Comic Strip of the Day

CSotD: State of Disunion

Prc160625
Start with the personal one: Carmen is bailing out on her newspaper job over at Prickly City, and it's clear that Scott Stantis knows the current state of the industry.

When I told my boss I was quitting my job at a chain-owned daily, back in 2006, he congratulated me on my escape to a personally-owned community biweekly. He, unfortunately, had a mortgage and a wife with a job in that town and two kids still in high school, so the notion of bailing out and heading for the Maine woods was, for him, only a dream. 
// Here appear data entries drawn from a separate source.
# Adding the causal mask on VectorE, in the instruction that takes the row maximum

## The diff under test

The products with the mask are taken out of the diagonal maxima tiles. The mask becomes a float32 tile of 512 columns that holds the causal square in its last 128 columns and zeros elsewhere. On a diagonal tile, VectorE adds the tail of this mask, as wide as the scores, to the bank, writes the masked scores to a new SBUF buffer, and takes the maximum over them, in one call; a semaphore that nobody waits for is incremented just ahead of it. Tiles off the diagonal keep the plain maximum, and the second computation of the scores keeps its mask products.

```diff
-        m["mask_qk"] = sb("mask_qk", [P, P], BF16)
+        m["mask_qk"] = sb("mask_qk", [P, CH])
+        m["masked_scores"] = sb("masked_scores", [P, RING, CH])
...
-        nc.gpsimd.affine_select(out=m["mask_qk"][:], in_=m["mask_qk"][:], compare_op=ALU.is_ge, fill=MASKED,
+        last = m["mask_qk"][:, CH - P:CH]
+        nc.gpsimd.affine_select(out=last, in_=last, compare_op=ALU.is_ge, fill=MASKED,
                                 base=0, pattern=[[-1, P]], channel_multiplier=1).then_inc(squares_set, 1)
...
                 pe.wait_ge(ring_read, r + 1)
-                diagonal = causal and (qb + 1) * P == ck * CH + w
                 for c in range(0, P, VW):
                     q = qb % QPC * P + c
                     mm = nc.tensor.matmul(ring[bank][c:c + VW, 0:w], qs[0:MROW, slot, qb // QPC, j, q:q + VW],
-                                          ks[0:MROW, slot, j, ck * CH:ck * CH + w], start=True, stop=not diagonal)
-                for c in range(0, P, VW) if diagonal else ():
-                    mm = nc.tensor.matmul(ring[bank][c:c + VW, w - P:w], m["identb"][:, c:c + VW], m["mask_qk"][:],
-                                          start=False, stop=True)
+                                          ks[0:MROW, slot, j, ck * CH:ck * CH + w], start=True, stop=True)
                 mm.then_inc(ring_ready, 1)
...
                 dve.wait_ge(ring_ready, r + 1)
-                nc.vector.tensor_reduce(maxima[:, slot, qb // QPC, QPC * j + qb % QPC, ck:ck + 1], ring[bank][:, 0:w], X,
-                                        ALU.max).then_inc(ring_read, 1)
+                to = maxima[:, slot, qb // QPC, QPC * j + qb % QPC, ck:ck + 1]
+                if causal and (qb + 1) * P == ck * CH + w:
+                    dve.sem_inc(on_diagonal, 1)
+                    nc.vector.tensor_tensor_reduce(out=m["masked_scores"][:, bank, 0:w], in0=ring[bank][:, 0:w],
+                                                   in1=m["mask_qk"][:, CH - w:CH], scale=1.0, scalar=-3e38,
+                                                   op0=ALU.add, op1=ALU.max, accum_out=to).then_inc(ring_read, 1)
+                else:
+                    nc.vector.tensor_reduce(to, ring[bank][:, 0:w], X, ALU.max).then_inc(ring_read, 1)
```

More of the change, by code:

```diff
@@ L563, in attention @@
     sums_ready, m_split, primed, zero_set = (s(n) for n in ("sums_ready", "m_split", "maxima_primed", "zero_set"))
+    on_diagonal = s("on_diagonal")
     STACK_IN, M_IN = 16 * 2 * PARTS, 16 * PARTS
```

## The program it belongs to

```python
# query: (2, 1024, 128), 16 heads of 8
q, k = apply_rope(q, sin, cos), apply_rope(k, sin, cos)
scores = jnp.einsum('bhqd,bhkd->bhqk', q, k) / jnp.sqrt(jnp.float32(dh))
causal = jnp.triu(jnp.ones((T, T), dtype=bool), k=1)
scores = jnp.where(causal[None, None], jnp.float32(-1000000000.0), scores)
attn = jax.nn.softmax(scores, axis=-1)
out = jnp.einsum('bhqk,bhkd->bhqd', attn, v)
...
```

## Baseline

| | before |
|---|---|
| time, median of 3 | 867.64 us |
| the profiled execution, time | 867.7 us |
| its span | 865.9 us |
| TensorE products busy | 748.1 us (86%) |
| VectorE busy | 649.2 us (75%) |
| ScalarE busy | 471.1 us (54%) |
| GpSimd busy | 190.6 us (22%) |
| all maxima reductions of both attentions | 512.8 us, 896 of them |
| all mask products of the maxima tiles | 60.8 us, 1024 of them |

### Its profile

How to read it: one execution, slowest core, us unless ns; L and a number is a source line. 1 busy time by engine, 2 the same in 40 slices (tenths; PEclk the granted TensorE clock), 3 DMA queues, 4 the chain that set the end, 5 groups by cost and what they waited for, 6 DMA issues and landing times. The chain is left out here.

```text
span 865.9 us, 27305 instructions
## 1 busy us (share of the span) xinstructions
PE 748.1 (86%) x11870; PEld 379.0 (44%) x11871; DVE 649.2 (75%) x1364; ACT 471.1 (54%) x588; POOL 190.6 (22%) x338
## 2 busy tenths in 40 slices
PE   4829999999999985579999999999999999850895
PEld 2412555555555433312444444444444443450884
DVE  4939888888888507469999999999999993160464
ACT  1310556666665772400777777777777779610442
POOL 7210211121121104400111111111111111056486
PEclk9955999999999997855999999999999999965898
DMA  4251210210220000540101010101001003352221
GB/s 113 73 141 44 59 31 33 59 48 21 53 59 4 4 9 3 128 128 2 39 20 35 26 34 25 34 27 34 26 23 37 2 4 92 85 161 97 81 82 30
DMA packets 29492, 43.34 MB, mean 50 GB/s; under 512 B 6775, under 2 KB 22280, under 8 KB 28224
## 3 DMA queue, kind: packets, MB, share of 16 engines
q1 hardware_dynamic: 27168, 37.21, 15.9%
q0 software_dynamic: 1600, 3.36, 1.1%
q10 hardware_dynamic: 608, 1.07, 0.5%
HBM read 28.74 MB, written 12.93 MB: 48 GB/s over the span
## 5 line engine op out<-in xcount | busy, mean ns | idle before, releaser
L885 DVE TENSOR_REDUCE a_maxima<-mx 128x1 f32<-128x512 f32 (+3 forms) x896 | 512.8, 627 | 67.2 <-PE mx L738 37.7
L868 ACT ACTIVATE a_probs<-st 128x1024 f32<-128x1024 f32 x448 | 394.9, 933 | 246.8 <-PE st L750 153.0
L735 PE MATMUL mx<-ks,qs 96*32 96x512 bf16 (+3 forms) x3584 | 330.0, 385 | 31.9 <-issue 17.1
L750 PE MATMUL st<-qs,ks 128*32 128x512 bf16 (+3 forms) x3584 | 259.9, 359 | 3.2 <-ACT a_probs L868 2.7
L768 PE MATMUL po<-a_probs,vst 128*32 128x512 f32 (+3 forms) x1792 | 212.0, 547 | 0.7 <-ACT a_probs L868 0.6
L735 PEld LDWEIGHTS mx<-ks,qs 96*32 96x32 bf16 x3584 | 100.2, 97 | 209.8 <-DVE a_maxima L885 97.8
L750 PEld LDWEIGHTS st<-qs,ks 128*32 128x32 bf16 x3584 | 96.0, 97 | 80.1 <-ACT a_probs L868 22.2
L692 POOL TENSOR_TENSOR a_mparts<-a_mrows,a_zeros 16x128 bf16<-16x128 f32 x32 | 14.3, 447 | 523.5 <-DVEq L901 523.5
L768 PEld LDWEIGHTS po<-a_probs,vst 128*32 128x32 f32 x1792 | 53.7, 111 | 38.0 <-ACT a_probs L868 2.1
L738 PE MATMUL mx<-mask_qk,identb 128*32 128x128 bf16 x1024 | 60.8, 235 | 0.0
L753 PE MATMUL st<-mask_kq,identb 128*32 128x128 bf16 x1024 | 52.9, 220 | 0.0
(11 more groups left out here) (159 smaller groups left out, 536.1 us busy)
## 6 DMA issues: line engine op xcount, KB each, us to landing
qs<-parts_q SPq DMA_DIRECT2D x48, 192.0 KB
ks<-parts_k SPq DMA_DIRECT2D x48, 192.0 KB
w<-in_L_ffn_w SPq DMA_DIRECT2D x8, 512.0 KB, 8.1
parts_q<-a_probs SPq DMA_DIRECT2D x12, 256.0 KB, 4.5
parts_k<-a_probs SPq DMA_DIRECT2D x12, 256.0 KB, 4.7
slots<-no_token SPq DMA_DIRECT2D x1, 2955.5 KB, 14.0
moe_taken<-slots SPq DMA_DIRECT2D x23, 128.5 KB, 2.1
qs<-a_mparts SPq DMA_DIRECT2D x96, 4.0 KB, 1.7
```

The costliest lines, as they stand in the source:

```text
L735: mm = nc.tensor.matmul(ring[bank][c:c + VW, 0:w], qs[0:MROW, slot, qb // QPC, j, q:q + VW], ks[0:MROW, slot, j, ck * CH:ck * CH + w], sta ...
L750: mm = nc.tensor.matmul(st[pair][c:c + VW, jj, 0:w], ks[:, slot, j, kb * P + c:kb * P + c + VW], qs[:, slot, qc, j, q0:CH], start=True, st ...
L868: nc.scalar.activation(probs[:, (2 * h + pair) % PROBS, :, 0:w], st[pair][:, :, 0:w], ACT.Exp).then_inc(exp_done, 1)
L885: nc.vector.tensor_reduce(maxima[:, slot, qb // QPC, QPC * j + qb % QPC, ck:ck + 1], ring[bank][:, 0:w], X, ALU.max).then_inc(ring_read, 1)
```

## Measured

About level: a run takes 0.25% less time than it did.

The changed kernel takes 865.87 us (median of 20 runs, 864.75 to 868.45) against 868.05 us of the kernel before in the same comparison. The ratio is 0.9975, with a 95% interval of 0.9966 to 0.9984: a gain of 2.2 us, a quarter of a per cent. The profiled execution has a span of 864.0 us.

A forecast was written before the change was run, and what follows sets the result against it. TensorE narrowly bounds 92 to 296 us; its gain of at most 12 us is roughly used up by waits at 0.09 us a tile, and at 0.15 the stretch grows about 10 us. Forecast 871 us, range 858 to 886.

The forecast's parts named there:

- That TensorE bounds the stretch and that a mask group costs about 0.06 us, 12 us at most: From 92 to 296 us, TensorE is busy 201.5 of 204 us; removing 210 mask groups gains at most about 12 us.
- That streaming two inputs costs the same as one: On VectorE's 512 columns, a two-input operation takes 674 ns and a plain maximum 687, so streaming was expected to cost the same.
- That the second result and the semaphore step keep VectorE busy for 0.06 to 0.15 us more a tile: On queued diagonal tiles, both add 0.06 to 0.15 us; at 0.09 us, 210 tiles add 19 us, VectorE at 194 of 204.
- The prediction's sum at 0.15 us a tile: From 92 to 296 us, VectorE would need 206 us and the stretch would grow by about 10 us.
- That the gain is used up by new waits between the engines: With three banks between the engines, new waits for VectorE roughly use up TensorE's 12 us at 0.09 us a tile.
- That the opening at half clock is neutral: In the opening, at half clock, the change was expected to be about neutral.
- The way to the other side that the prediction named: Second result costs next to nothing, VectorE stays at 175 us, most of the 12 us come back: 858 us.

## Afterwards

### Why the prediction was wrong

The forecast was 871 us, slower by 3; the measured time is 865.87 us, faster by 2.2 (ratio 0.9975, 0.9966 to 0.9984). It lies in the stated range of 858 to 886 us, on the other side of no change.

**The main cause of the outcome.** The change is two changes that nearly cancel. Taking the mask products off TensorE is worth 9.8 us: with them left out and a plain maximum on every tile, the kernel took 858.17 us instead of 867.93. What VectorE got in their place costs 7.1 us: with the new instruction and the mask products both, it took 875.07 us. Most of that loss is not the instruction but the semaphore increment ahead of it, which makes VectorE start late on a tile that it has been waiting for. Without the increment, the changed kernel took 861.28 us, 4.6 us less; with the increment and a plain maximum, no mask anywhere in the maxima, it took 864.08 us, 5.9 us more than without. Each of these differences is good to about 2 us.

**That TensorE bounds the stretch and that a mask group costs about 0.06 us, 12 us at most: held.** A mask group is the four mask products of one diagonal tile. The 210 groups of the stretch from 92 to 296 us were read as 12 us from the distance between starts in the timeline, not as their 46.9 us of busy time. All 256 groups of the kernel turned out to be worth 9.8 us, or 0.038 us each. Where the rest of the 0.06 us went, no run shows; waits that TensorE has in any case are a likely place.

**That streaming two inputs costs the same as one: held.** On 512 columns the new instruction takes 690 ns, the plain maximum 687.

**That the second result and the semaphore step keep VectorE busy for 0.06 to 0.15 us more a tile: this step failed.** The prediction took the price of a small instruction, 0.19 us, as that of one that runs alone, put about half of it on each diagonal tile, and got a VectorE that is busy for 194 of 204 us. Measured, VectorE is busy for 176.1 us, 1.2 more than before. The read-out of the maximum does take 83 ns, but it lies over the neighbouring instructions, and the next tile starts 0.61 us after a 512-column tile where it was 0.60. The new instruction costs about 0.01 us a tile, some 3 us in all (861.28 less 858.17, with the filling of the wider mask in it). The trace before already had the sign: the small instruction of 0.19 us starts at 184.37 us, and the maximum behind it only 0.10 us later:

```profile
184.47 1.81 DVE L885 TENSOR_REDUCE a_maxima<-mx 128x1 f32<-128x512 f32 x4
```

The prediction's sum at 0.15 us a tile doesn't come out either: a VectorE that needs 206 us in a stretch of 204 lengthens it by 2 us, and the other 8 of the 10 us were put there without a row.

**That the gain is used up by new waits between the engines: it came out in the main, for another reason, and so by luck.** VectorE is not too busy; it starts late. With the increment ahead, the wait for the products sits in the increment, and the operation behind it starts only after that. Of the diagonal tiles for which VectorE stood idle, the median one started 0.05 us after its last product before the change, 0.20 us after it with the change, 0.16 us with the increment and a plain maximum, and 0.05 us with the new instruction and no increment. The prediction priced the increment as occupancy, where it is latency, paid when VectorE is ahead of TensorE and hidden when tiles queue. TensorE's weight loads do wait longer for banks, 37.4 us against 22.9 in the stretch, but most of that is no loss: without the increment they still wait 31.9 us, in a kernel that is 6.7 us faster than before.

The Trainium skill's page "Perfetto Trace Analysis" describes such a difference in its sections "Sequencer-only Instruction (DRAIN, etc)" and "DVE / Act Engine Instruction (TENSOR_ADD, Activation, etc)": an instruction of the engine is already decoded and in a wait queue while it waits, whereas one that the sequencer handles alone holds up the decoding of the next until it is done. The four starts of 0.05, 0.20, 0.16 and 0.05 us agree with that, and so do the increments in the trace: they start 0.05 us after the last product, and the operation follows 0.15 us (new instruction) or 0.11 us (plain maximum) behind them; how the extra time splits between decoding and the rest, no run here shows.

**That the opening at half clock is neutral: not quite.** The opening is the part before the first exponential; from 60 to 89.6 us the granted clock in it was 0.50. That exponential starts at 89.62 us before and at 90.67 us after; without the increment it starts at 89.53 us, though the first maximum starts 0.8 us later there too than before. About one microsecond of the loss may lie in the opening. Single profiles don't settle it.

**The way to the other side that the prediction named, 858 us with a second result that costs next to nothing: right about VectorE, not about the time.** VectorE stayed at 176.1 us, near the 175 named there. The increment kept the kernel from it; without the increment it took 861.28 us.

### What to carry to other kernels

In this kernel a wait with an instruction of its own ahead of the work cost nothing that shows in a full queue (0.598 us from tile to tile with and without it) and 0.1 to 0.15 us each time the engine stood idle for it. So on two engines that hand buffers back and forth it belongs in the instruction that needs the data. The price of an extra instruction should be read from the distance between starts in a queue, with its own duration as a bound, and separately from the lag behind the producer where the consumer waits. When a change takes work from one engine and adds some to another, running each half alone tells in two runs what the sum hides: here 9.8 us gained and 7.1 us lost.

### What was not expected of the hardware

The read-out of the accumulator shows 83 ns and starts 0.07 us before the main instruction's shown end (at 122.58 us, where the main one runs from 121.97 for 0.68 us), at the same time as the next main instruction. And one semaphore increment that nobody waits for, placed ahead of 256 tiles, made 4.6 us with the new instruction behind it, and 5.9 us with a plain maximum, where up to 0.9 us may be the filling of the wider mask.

However, within a few months of my departure, he was awarded the cardboard box and, when I called him to commiserate, was no more surprised by the event than I was to have heard about it.

Ours, as I've said before, is one of the few industries where you can run into an old colleague and say "So, are you still working?" without seeming rude.

I do remember the days when it was a shock. A few years earlier, a productive, award-winning, nationally-recognized colleague at the Daily News had been called into the boss's office and while she was in there being told she was being fired, they cut off her phone and deleted her email account, then frog-marched her out of the building without even handing her the cardboard box.

I'm not sure how she retrieved her personal belongings but suspect she had a suddenly-former colleague fetch them for her. 

However, by the time I abandoned the creeping meatball, there was a whole routine worked out, and all they needed was an old crone sitting in the HR office knitting and cackling as she watched.

These days, I don't know a lot of people who have been through the exercise who didn't emerge at the other end relieved to be out and happier in their new positions, which is sad because, until the stock-swappers and beancounters took over, newspaper work was a total blast.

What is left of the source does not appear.